Your first tax return after your divorce is going to be a challenging one. That’s going to be true whether you were the one who always did the taxes during the marriage or the one who left that to your spouse.
It’s probably wise to work with a tax professional – and not the one you and your spouse always used. It will cost you more than doing your taxes yourself, but you may save more than that fee and avoid costly errors. Every situation is different, but here are some key issues you may need to consider:
Choosing your filing status
If your divorce was final before Jan. 1 of this year, you will file as single or head of household. You can file as head of household if a qualifying dependent, such as a child, lived with you for over 50% of the year.
Determine who’s claiming the children as dependents
You and your ex-spouse can’t both claim them, even if you’re sharing custody evenly. If you are the custodial parent and have the kids the majority of the time, you can claim them. If you and your ex are splitting custody 50-50, you can each claim them every other year.

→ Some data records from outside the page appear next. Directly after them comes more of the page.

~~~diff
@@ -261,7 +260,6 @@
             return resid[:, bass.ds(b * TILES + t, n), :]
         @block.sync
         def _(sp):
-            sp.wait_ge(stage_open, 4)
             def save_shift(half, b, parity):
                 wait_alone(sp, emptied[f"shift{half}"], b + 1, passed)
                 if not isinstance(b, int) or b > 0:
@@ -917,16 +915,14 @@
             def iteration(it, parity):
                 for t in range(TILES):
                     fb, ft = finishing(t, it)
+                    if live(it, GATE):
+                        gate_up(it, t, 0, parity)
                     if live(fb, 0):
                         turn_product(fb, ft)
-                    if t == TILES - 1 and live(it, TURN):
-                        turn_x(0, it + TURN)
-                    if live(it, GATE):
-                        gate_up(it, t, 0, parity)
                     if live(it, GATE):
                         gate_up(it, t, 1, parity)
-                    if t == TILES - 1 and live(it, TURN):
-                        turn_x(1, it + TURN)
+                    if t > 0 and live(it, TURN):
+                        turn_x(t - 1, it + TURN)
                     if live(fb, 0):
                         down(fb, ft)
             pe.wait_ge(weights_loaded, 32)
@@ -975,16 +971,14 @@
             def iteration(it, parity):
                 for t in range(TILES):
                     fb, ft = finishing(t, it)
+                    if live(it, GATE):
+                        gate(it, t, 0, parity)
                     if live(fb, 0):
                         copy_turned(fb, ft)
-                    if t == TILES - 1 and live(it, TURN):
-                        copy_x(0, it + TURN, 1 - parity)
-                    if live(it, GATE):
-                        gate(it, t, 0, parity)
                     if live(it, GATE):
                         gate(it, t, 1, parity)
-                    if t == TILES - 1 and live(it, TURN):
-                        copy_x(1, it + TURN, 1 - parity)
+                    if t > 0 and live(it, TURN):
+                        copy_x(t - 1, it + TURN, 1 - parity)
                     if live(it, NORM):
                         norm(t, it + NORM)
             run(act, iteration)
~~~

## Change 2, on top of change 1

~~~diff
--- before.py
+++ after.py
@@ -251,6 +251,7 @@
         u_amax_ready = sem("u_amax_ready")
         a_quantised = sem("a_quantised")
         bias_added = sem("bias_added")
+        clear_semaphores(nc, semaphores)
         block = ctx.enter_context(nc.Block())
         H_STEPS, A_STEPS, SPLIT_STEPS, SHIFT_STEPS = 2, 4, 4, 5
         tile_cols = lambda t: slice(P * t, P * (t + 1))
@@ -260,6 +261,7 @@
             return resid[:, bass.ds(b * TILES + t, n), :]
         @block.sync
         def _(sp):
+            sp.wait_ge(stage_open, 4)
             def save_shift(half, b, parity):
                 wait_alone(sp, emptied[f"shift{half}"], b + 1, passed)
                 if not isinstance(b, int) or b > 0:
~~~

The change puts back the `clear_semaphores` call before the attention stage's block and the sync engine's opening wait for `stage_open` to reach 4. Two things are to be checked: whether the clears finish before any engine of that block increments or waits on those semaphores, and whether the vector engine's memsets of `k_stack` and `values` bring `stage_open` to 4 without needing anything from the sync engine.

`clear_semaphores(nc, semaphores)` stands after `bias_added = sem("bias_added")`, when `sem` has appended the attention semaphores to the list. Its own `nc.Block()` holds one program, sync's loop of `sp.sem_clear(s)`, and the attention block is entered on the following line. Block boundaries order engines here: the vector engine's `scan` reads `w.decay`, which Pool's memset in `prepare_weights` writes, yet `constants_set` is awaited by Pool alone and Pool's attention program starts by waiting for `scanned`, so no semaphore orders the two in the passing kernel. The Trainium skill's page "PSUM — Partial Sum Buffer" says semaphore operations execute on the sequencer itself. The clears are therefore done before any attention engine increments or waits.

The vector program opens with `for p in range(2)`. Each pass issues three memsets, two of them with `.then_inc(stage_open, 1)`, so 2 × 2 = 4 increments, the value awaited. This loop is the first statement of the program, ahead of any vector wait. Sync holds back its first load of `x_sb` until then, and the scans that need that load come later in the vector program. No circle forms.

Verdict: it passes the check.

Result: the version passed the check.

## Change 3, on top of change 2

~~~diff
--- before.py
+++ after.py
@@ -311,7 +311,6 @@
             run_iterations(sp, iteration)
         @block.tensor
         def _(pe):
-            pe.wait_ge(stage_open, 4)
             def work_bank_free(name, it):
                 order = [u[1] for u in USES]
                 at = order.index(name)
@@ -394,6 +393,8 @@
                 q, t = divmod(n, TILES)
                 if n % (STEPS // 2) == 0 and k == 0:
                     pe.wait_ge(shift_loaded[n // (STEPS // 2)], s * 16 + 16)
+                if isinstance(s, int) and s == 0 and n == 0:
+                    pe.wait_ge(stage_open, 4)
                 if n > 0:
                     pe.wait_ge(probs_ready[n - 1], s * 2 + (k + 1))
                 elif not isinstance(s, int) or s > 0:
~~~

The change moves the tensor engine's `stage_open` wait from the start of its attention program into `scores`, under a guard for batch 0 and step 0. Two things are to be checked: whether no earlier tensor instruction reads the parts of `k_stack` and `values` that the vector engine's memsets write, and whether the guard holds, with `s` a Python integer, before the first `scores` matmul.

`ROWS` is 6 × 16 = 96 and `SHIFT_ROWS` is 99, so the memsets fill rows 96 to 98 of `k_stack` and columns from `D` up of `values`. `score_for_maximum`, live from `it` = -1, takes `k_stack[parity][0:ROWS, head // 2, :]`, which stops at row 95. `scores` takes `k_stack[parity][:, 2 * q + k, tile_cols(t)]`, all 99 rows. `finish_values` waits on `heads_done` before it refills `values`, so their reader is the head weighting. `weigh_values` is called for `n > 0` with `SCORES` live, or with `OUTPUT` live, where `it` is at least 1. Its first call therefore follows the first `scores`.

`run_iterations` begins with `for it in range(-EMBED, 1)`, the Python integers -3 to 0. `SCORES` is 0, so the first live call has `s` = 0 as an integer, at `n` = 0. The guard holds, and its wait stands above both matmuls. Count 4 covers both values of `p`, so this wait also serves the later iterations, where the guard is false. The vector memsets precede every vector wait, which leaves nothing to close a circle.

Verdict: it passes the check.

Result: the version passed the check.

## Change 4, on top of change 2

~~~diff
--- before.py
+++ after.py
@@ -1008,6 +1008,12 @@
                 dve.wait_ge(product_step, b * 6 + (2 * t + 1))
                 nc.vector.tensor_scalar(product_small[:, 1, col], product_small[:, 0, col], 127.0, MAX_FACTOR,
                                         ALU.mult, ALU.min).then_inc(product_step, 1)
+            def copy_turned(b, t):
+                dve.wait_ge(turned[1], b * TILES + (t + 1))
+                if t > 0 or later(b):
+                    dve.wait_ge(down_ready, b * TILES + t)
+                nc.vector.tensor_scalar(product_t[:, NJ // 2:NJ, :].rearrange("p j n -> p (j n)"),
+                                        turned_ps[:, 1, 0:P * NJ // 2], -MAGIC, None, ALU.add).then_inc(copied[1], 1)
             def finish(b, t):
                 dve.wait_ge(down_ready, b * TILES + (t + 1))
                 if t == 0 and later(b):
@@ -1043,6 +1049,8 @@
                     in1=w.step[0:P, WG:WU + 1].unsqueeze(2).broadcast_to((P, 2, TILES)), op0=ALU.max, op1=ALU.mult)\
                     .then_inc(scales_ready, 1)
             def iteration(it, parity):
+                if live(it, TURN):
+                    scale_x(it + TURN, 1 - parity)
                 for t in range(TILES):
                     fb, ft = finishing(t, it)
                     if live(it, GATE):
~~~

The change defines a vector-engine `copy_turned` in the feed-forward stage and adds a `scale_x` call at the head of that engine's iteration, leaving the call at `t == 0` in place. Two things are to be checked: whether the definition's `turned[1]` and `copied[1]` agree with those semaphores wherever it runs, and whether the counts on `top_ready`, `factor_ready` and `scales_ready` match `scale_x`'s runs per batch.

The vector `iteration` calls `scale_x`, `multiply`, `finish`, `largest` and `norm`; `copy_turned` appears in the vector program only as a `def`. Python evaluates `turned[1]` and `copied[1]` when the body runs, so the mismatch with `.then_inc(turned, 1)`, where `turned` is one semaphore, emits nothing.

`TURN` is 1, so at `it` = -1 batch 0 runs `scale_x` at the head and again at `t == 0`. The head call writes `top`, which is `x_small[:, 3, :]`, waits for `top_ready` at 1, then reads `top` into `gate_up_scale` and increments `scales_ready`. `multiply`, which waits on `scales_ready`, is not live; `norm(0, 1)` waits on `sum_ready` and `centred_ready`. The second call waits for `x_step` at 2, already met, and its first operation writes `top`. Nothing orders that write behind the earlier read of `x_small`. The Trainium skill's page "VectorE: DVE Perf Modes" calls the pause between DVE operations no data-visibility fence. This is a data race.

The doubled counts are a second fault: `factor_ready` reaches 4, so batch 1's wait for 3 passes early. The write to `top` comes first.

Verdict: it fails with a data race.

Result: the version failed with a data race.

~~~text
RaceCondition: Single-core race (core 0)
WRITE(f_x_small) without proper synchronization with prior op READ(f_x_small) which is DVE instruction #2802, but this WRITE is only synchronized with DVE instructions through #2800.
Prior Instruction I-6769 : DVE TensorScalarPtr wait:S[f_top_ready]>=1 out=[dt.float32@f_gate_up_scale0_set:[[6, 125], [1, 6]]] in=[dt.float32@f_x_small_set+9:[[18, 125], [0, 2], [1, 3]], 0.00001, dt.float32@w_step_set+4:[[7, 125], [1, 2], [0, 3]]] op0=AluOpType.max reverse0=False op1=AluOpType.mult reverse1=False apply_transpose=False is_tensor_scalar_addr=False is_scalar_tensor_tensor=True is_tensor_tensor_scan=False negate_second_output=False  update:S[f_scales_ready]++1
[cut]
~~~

If it’s more financially prudent for your ex to claim them even though they don’t have primary custody, you need to fill out an IRS form for them to submit with their return (and vice versa if you’re the noncustodial parent claiming them).
Be sure the name on your taxes matches your Social Security card
If you changed your last name with the divorce, you should have notified the Social Security Administration (SSA) to get an updated card. The name you use on your tax forms needs to match the one the SSA has.
Protect yourself if your ex owes the IRS money
Sometimes, people don’t find out that their spouse didn’t report their full income on their joint taxes or that they have other debts they owe the IRS until they divorce. If that’s the case, you can ask the IRS for injured spouse relief. If that’s granted, you can protect your money from being taken to pay your ex’s debts.
If you’re still in the process of divorce or haven’t begun yet, it may be wise to have a tax professional on your team. Your family law attorney can likely recommend someone.